The next day, we walked into town (we were talking no chances), and upon our return, we saw what appeared to be our rental car in the parking lot of the hotel. But nearly all evidence of the accident had been erased. Rand walked up, touched the doors, his brow knitted in puzzlement.

The head valet approached, explaining that he buffed it out as best he could, and apologizing for being unable to fix the damage entirely.

Rand replied by hugging him.

He tipped him too, of course. But I suspected that he got plenty of tips. His reaction to Rand’s hug (he reciprocated, and laughed, and slapped my husband on the back), suggested that he did not get many of those.

The fog lifted a little.

Our remaining days in Italy would be wonderful and chaotic. I remain both grateful for them and in no rush to return. At the end of the trip, we drove back to Naples to drop off our rental car. We handed over the keys, and the attendant at the agency said he just needed to check the car for damage.

I braced myself, trying to figure out what story absolved us from guilt. There wasn’t one. It wouldn’t matter.

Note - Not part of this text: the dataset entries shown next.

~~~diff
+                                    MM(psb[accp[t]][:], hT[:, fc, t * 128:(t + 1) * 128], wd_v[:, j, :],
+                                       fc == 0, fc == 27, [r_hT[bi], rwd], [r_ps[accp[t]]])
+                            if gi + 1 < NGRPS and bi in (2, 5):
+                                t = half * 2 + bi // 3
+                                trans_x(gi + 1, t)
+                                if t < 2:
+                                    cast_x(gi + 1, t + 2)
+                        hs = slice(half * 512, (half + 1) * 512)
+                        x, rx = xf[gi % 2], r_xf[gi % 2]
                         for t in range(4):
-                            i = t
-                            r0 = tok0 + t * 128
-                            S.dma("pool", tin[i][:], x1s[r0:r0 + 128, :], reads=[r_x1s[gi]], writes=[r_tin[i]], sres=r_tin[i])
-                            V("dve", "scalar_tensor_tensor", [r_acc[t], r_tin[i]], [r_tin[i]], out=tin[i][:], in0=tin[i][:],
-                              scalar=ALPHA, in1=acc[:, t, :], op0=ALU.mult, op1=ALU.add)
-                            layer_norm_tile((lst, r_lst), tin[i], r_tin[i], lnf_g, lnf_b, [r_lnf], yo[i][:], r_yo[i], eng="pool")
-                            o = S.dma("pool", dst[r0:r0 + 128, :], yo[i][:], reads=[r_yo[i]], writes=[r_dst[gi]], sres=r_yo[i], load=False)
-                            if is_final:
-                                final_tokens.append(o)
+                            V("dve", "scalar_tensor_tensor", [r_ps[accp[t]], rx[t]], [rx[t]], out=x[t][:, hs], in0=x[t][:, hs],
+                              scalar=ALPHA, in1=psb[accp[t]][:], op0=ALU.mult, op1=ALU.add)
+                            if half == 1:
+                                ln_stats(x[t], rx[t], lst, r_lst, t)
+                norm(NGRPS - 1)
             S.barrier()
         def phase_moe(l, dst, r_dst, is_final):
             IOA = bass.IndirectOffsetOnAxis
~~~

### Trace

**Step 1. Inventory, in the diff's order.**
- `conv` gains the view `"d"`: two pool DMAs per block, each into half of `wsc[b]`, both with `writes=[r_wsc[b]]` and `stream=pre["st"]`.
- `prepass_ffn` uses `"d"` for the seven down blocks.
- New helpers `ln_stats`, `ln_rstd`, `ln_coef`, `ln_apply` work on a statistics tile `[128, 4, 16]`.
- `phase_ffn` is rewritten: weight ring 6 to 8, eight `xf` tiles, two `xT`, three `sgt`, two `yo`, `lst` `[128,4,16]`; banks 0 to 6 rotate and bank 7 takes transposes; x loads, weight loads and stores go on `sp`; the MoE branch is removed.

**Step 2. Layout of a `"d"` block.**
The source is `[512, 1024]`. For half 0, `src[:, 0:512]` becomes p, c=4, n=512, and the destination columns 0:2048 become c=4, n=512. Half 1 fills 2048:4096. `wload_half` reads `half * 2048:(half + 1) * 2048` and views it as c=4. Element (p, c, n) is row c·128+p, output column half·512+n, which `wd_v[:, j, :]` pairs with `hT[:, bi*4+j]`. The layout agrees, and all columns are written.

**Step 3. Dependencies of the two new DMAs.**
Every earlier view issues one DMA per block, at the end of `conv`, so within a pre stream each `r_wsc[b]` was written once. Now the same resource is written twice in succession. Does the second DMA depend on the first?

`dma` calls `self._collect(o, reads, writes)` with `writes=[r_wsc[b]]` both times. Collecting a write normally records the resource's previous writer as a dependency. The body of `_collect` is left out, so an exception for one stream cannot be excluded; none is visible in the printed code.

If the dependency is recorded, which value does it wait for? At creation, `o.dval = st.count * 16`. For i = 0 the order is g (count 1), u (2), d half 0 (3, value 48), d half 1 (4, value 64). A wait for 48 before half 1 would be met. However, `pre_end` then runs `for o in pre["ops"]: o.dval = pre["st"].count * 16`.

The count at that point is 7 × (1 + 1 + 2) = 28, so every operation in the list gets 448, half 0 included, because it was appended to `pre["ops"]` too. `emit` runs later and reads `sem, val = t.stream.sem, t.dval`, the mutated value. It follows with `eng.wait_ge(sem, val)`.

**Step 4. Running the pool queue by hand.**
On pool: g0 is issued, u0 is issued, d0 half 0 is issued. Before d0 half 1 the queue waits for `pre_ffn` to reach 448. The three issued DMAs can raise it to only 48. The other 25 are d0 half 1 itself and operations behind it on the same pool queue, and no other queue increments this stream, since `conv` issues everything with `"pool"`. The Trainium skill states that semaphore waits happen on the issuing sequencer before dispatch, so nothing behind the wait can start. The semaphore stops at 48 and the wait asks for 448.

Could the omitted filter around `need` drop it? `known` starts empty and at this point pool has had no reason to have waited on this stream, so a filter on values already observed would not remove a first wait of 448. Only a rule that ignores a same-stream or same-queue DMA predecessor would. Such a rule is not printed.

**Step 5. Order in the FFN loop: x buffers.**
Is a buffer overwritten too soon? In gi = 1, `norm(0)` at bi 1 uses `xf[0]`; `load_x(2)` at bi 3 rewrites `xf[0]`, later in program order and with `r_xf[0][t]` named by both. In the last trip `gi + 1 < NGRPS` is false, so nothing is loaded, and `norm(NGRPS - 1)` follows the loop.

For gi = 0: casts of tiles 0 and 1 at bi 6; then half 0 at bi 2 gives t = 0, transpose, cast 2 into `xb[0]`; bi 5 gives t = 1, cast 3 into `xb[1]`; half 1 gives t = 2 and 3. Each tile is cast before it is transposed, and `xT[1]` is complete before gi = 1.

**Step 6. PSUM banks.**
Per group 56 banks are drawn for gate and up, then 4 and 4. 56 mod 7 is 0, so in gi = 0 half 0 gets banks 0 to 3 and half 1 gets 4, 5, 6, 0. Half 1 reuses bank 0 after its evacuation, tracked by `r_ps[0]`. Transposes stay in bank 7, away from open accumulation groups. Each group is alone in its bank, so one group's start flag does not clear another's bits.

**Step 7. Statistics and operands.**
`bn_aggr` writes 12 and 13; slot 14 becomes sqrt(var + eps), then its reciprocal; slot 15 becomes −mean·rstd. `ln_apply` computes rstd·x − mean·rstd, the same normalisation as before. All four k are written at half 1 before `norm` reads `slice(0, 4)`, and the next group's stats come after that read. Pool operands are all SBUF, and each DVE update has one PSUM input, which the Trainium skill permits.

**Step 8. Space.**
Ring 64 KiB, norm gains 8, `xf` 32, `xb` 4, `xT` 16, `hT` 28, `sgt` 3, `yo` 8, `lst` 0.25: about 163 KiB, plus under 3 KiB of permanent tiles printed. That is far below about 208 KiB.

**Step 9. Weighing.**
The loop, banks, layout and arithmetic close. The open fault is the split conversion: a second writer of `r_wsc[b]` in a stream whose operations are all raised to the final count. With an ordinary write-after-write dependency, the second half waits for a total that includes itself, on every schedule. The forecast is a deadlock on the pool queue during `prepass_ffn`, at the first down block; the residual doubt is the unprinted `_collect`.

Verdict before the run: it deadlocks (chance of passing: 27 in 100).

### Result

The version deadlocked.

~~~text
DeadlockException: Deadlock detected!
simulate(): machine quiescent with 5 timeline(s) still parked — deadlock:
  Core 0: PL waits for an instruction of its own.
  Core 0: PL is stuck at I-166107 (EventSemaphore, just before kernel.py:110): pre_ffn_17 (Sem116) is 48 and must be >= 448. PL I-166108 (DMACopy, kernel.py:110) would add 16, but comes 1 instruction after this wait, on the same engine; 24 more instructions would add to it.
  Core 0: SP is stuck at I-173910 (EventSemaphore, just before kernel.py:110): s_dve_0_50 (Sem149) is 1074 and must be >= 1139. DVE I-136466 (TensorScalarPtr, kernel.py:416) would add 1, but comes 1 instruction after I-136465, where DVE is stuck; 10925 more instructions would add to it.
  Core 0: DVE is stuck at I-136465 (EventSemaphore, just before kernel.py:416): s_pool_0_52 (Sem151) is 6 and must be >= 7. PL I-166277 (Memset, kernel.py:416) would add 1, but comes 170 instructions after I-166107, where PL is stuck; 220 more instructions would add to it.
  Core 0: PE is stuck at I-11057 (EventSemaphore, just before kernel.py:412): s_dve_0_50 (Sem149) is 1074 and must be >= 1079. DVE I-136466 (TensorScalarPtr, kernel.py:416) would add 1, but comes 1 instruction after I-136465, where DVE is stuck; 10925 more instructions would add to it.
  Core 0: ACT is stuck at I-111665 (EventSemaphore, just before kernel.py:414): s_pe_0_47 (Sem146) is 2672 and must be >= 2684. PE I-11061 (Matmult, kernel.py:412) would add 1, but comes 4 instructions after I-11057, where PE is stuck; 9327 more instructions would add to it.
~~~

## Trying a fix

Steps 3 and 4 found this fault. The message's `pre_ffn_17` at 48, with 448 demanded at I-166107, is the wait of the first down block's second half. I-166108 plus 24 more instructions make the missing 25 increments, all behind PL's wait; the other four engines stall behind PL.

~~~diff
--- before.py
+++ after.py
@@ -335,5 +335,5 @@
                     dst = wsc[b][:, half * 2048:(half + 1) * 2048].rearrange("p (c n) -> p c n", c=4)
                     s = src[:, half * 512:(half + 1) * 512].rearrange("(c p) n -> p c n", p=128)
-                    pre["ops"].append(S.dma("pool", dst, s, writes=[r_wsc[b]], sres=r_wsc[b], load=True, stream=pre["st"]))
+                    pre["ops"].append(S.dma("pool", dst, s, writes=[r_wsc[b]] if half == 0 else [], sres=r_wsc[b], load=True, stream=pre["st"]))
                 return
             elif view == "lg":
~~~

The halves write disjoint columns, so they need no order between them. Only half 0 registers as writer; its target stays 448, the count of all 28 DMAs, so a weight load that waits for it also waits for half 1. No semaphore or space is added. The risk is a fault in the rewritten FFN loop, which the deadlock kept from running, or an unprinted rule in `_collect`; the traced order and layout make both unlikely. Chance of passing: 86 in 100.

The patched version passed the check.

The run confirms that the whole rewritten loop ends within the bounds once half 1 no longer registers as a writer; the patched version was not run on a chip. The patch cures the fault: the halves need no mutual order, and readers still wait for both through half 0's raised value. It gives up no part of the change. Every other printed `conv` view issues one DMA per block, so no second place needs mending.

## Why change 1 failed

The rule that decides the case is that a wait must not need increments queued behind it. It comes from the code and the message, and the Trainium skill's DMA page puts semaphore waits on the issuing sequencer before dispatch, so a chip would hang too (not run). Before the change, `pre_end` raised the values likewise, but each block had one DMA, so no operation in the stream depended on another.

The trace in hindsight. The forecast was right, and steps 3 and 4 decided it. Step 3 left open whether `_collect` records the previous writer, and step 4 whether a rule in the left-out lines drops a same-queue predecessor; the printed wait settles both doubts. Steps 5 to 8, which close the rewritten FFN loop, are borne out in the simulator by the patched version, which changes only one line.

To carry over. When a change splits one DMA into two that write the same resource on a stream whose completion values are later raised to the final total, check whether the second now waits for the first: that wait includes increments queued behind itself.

In the end, he would only ask me this: Had we scratched the passenger side mirror during our drive?

The mirror? The mirror?

I stared at him blankly and replied that we were honestly unaware of any damage to the mirror. He nodded, explained that it was minor and we would not be charged for it. Other than that, the car was fine.

And we left.

“What happened?” Rand asked.

“He didn’t find any damage,” I said.

We held our laughter until we were out of the parking lot. We might have held it until we were out of the country. It felt like we didn’t exhale until we landed in Germany. Only then did we shake our heads and wince at the cost of our mistakes. Only then were we able to marvel at what we’d gotten away with.